● **Data section**
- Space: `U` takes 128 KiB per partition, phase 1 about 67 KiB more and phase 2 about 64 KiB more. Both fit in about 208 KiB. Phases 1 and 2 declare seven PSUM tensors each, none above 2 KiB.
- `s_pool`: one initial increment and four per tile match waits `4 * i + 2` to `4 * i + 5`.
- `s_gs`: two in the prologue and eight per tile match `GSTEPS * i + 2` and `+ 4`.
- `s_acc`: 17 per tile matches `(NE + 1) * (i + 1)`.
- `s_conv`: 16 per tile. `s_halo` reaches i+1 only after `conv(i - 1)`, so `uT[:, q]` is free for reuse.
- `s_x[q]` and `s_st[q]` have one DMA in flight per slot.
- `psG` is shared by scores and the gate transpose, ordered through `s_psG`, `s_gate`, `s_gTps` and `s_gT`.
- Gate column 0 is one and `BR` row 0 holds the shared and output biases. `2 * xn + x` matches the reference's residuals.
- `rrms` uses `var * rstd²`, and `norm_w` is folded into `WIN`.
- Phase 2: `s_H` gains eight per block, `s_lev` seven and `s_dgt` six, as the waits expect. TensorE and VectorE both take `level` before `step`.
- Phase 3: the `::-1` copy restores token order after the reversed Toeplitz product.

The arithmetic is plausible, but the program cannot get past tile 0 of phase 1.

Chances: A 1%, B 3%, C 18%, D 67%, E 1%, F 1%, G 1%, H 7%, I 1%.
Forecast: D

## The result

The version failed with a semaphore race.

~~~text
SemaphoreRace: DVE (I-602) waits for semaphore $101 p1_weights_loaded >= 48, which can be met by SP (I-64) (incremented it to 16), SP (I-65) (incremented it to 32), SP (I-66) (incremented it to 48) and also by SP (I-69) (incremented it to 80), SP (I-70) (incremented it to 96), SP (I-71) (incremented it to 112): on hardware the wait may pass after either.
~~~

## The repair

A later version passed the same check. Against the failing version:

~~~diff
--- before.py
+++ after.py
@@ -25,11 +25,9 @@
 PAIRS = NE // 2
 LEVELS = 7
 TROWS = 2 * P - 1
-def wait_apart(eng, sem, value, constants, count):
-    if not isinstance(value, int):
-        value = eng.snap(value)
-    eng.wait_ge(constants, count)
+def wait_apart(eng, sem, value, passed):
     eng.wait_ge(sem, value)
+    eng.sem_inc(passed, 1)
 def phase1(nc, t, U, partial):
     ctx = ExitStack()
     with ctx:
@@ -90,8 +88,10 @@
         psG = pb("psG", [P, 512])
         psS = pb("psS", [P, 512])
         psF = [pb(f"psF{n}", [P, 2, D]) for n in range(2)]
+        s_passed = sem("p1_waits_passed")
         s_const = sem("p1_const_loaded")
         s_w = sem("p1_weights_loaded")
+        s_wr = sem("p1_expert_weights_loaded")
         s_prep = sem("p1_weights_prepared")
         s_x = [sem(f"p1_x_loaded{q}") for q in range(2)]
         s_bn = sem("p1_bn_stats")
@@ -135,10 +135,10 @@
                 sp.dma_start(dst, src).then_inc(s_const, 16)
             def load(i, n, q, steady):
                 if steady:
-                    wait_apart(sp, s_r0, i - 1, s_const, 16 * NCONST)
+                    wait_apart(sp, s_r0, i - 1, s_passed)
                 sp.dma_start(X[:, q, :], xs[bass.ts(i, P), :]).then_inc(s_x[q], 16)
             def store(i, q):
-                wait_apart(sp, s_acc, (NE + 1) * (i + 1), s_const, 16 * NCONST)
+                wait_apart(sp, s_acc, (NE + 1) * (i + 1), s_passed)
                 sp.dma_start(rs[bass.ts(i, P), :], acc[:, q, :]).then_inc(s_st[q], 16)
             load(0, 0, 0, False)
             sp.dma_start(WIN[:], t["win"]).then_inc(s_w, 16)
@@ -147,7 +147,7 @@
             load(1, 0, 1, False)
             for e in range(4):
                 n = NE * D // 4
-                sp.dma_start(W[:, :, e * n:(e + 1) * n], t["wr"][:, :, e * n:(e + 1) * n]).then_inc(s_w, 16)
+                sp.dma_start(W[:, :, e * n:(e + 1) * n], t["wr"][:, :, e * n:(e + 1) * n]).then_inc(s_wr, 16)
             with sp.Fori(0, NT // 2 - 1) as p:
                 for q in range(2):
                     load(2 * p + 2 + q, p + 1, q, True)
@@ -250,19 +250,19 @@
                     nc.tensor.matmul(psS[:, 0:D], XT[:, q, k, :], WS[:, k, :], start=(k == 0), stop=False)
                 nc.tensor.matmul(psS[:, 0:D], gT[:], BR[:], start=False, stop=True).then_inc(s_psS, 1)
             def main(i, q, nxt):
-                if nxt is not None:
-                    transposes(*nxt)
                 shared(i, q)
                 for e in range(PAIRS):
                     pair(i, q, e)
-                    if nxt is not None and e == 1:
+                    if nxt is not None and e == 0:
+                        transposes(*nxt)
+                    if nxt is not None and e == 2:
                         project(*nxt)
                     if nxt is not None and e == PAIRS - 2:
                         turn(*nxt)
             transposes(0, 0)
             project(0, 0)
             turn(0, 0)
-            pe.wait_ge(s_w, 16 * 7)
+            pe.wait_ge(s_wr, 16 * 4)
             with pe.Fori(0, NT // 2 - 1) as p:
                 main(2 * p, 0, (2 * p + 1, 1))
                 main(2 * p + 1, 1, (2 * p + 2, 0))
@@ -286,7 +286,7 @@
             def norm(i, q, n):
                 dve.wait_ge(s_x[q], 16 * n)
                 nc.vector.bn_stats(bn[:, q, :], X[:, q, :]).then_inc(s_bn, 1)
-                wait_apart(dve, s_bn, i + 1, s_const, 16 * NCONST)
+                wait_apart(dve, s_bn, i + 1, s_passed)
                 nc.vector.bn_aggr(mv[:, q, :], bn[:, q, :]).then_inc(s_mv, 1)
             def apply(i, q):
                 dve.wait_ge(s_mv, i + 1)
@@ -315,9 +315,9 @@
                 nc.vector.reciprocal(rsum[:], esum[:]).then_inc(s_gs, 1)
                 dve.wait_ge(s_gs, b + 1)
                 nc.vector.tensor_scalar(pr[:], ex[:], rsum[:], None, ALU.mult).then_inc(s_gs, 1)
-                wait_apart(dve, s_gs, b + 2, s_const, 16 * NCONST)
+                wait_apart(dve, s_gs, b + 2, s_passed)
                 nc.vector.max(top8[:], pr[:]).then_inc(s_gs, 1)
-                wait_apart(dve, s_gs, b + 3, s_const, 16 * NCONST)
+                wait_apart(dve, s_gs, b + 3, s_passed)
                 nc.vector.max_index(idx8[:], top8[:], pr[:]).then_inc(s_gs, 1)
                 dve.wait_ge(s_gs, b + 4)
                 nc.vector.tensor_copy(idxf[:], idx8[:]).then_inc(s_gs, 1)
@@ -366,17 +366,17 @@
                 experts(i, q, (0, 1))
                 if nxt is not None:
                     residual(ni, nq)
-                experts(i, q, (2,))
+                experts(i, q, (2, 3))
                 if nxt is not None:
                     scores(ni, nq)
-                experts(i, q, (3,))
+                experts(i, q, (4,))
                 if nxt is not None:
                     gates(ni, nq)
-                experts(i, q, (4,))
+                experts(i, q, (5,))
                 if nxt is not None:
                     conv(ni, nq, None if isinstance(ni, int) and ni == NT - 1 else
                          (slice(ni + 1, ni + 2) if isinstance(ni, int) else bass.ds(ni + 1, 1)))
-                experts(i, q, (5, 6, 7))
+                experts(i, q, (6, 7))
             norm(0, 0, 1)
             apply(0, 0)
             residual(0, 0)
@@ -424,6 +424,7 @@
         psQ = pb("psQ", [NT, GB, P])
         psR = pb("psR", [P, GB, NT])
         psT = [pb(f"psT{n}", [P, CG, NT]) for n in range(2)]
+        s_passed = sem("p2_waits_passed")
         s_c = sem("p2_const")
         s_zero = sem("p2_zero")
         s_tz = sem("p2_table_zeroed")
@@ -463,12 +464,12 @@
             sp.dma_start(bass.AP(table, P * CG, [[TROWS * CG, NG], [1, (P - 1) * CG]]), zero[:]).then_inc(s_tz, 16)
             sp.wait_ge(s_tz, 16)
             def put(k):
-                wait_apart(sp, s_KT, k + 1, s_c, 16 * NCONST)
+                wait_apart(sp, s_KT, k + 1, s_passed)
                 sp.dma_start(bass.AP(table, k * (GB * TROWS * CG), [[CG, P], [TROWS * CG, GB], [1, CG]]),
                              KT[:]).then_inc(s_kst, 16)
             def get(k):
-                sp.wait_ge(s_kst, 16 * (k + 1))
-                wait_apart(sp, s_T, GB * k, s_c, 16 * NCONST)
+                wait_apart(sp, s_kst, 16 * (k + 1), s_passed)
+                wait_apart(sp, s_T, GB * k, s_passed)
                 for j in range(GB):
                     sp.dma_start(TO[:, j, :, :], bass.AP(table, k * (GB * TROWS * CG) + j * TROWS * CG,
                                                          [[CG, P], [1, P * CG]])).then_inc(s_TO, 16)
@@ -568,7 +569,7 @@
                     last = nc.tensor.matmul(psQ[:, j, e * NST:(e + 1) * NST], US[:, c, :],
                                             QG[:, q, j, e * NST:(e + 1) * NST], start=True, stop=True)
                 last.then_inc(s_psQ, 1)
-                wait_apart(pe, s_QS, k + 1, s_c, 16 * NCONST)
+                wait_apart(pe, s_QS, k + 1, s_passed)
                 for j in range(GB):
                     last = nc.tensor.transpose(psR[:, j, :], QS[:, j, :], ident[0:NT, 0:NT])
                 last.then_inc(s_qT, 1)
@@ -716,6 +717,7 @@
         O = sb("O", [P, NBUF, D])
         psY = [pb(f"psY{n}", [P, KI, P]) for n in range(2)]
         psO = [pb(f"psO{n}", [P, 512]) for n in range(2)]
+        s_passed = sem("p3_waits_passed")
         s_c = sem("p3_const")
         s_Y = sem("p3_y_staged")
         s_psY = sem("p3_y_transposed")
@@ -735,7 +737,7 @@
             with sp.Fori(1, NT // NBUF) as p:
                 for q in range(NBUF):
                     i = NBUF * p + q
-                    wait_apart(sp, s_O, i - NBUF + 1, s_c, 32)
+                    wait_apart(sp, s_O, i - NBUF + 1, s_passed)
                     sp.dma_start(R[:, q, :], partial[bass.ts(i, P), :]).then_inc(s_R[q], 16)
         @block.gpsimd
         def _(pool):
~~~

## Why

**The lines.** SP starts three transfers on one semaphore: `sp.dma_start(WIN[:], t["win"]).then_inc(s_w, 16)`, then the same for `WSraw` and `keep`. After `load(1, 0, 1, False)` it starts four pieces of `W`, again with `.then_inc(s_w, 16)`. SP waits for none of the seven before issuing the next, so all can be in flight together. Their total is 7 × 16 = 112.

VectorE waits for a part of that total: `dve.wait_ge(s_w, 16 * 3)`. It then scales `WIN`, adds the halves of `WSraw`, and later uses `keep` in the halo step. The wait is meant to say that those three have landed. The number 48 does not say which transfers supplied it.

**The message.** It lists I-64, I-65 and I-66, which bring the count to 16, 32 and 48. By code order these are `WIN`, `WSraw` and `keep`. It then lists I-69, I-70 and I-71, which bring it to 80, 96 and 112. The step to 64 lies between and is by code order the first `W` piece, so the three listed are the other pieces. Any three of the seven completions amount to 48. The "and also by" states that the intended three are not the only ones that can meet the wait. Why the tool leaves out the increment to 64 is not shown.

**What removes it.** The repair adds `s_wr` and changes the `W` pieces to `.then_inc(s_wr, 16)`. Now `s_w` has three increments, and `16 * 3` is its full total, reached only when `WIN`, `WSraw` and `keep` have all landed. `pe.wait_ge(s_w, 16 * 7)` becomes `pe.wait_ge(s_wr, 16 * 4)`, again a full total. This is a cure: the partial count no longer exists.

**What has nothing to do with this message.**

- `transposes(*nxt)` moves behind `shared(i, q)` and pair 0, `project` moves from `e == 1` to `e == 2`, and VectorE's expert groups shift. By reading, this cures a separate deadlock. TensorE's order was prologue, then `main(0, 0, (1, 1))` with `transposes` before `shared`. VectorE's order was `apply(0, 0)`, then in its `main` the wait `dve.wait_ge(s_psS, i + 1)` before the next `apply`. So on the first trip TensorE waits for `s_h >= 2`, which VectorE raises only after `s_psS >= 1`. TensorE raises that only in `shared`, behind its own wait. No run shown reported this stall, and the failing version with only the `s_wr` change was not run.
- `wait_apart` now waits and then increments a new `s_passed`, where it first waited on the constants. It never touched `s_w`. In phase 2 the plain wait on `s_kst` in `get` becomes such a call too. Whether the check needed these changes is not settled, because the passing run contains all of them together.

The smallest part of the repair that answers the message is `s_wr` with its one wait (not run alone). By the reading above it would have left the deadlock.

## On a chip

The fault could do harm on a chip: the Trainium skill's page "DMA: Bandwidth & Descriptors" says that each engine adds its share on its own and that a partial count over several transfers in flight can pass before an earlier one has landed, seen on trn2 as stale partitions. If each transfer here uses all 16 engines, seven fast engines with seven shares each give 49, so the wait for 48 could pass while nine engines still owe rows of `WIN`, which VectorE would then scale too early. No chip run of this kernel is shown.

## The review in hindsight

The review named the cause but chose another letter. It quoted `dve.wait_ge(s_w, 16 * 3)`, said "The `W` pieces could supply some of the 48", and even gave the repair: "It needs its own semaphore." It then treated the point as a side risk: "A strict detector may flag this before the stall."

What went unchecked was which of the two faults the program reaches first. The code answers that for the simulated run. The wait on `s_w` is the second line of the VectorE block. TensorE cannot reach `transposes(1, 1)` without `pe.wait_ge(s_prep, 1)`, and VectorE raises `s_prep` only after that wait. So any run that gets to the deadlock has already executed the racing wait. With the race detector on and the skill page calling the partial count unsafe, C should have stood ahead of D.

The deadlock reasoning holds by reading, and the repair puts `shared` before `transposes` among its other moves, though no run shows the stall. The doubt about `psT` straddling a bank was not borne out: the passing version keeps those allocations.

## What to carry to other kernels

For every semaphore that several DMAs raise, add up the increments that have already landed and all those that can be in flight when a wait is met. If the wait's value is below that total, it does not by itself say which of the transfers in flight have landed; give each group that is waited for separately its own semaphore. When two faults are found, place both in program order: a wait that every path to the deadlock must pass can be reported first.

● **The task**
Find how many lines of the listing include the word "TROWS" and answer with that count by itself.

● **Exercise answer**
4